Ugrás a tartalomhoz

## SOCIAL STATISTICS

Renáta Németh, Dávid Simon

ELTE

Visualization

## Visualization

With low measurement level variables, their distribution could be visualized using crosstabs. Do crosstabs work for high measurement level variables?

Let’s look at the distribution of age and income in Hungary in 1995 It seems, crosstabs are not very useful here, for various reasons:

• the tables would be too large to take in

• there would be many empty cells

• there would be too few cases per cell

• in all, crosstabs don’t answer the questions posed above

It seems more useful to use some kind of graph This kind of graph is called a scatterplot.

Terminology:

Axis y (vertical): if it’s possible to interpret, then it usually depicts the dependent variable

Axis y (horizontal): if it’s possible to interpret, then it usually depicts the dependent variable.
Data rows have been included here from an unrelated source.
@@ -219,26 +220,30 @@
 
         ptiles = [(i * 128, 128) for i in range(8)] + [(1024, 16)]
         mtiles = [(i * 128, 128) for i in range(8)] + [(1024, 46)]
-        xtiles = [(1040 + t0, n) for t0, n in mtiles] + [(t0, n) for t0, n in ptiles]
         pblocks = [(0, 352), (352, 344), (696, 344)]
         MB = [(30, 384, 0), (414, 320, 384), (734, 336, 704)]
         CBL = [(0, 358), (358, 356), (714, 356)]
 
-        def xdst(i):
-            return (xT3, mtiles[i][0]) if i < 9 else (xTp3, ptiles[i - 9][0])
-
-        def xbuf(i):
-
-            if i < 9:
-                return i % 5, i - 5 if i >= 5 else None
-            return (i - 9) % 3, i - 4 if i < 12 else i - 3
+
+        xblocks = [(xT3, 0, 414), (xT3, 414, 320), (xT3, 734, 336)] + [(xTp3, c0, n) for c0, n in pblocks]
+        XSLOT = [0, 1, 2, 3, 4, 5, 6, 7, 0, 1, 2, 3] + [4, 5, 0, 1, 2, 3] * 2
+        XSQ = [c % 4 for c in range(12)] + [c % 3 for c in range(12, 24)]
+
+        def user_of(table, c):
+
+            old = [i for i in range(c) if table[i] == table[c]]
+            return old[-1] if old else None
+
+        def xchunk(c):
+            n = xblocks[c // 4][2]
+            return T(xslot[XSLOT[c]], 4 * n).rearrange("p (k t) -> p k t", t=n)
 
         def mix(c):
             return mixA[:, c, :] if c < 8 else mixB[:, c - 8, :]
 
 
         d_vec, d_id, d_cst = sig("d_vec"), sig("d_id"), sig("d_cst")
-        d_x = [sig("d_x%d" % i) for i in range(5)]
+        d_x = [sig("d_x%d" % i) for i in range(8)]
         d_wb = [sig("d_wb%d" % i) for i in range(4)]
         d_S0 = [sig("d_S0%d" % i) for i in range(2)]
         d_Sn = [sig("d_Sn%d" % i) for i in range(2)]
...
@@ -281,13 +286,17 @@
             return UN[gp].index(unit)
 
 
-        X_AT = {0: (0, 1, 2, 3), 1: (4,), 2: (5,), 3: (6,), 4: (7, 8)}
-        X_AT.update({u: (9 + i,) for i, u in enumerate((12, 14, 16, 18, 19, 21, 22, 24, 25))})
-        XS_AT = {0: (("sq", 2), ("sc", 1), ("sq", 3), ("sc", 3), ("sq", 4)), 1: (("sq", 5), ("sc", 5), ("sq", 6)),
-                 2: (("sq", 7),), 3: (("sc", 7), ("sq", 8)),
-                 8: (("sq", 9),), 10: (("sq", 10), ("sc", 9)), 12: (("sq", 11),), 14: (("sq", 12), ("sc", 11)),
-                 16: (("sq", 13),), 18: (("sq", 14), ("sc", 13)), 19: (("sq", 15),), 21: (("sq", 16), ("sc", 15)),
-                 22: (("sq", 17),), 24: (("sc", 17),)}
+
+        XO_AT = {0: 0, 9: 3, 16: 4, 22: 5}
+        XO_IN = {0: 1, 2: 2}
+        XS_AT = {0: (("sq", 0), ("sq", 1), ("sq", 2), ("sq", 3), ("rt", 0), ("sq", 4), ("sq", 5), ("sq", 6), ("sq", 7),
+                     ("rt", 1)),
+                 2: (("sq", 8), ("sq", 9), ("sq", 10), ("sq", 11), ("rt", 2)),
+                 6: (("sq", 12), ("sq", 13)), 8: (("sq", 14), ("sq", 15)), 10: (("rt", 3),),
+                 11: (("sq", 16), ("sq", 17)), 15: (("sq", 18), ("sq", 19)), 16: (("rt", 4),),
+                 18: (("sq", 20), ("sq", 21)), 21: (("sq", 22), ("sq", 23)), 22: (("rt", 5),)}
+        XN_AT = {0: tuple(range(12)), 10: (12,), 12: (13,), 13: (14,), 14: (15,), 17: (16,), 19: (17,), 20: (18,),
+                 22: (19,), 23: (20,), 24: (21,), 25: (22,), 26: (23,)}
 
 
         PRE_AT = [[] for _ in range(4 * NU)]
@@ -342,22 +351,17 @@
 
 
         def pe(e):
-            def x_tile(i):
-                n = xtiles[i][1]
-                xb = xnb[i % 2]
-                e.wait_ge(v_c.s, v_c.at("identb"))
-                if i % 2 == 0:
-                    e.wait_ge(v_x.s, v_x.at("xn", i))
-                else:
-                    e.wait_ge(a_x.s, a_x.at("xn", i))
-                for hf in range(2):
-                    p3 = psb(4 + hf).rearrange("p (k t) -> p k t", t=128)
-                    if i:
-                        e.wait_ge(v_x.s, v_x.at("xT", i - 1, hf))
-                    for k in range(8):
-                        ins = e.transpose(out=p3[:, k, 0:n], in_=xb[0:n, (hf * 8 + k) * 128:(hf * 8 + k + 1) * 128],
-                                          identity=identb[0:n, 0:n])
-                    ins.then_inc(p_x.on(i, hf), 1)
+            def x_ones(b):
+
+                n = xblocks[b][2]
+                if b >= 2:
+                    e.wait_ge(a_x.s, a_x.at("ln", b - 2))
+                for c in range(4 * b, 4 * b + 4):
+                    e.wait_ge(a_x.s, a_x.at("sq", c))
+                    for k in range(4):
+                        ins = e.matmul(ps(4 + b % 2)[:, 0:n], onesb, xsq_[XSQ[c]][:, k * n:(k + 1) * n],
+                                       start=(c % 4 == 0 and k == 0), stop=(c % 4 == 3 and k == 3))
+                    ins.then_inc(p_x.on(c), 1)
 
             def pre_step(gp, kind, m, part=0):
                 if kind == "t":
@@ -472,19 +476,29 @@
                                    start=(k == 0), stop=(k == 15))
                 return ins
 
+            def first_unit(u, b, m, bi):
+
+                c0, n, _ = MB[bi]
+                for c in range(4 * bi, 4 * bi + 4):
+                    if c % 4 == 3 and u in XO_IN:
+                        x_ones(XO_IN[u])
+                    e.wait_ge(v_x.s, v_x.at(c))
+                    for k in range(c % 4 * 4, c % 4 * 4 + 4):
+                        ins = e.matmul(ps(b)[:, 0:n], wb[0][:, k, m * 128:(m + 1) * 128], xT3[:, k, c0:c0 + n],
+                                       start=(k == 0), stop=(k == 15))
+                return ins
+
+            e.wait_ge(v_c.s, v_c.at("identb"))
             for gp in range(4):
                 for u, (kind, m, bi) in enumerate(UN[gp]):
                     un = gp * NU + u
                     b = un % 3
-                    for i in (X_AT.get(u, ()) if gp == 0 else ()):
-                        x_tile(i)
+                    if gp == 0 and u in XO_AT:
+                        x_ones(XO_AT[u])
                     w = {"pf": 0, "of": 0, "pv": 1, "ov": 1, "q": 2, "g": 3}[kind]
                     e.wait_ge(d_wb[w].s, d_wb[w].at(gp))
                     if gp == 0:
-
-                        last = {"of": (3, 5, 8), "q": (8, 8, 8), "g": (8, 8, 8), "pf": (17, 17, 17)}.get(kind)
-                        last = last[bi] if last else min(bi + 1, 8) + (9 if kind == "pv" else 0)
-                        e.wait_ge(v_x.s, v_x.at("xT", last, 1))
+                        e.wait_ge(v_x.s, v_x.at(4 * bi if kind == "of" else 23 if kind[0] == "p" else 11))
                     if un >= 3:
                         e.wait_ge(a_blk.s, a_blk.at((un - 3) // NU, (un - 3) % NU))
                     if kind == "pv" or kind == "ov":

One point (here small square) stands for one case.

What does the graph tell us?

• the range of the variables (their min and max value) on the two axes

• the tendencies of the relationship (or lack of thereof, its direction and shape!)
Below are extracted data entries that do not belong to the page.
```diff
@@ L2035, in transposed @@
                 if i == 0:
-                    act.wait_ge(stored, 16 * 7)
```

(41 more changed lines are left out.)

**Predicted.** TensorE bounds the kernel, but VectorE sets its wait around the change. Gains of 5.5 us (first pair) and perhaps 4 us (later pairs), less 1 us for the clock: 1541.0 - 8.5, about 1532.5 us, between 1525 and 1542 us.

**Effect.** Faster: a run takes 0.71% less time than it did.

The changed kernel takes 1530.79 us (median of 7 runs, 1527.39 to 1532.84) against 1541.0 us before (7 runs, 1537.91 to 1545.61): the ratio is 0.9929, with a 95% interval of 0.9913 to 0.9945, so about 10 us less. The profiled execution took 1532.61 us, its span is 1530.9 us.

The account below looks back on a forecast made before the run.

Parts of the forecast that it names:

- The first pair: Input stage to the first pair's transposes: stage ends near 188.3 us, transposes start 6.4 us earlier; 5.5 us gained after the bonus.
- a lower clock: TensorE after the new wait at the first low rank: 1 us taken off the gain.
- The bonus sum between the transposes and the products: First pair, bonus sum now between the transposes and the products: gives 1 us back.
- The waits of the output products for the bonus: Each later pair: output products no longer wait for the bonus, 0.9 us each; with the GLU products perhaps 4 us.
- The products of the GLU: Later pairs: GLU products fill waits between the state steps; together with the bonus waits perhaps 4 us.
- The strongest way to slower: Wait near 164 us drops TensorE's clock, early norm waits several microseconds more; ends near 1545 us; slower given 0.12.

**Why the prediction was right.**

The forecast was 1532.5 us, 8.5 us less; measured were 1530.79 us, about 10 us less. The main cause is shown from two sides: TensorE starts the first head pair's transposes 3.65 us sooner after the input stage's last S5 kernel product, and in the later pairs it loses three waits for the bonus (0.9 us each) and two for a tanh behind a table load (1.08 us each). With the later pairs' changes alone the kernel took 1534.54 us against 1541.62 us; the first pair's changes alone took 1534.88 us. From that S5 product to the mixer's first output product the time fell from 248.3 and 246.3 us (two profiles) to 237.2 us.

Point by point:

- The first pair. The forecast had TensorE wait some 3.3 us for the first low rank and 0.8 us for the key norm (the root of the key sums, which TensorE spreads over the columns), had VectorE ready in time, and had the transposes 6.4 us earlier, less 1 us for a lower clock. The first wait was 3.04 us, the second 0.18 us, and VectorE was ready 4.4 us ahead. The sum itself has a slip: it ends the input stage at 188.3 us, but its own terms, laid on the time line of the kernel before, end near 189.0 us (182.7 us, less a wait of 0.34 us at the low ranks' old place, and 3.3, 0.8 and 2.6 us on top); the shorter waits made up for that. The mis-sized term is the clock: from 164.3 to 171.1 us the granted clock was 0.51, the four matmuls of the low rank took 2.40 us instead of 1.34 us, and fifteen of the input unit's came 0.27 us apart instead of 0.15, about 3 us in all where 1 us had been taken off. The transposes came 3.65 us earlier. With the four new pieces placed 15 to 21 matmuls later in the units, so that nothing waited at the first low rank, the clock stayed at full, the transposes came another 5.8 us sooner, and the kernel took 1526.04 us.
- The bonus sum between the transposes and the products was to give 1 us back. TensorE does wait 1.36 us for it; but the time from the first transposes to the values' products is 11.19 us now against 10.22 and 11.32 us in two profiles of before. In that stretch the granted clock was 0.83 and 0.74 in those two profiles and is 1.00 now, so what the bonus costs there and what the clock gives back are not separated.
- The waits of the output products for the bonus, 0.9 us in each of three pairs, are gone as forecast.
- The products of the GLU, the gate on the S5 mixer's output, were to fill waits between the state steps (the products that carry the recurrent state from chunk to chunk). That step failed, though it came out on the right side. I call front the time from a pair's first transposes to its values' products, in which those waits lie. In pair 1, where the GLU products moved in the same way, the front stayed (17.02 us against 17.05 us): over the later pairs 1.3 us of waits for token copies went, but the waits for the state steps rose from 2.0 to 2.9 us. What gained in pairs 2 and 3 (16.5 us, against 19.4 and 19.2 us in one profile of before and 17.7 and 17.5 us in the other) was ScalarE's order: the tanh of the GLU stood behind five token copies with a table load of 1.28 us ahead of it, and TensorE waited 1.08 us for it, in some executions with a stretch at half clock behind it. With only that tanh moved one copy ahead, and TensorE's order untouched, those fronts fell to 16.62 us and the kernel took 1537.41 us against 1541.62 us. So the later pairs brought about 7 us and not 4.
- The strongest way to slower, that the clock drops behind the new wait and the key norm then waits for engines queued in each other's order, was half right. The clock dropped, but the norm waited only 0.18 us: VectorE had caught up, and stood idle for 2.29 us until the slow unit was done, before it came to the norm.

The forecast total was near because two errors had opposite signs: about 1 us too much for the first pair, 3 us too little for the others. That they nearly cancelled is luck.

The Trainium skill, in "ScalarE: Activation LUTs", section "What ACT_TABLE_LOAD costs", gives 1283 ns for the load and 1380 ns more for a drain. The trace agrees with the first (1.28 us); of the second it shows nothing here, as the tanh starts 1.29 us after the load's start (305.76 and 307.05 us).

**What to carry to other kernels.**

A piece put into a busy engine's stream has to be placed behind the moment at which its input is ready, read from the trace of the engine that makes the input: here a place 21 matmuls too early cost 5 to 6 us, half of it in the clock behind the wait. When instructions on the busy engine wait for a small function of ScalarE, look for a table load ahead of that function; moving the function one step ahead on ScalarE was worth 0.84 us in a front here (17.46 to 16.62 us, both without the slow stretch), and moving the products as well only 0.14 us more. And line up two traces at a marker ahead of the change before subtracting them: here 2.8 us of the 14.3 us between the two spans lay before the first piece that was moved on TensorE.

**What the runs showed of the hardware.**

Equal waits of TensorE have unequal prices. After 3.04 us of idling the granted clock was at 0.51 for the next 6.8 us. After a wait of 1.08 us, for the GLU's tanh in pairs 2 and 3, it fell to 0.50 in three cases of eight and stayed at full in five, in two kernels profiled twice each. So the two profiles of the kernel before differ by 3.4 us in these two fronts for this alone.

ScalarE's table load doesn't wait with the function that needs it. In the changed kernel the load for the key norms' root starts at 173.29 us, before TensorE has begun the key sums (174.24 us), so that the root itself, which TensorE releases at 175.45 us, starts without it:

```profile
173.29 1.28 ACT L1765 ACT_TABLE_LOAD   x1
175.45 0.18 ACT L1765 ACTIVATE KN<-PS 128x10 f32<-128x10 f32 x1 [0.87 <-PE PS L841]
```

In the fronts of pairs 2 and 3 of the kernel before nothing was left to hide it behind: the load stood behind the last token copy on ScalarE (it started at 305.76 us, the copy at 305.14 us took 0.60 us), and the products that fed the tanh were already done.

• the presence or lack of extreme cases

To characterise the relationship we need to decide if we can see any relationship between the two variables according to their joined distribution

Let’s revise what makes a variable dependent or independent in a relationship!

For low measurement level variables:

• There is a relationship between the two variables if the distribution of the dependent variable is different in various categories of the independent variable

• If the two variables are independent of each other, the distribution of one does not vary according to the categories of the other

Note: Dependence is always symmetrical, so reversing the roles of dependent and independent variable mustn’t change the fact of there being a relationship between them

The definition of independence for high measurement level variables:

• The conditional distribution of the dependent variable (its distribution if the independent variable takes a specific value) is the same regardless the independent variable as a condition

• Less precisely: the dependent variable will take the same value for all the values of the independent variable

If we revisit the graph about age against income, can we tell if the two variables are independent?

What if we disregard the income categories 150 000+ and 0. Now it’s more obvious that they’re not independent. How could we describe their relationship?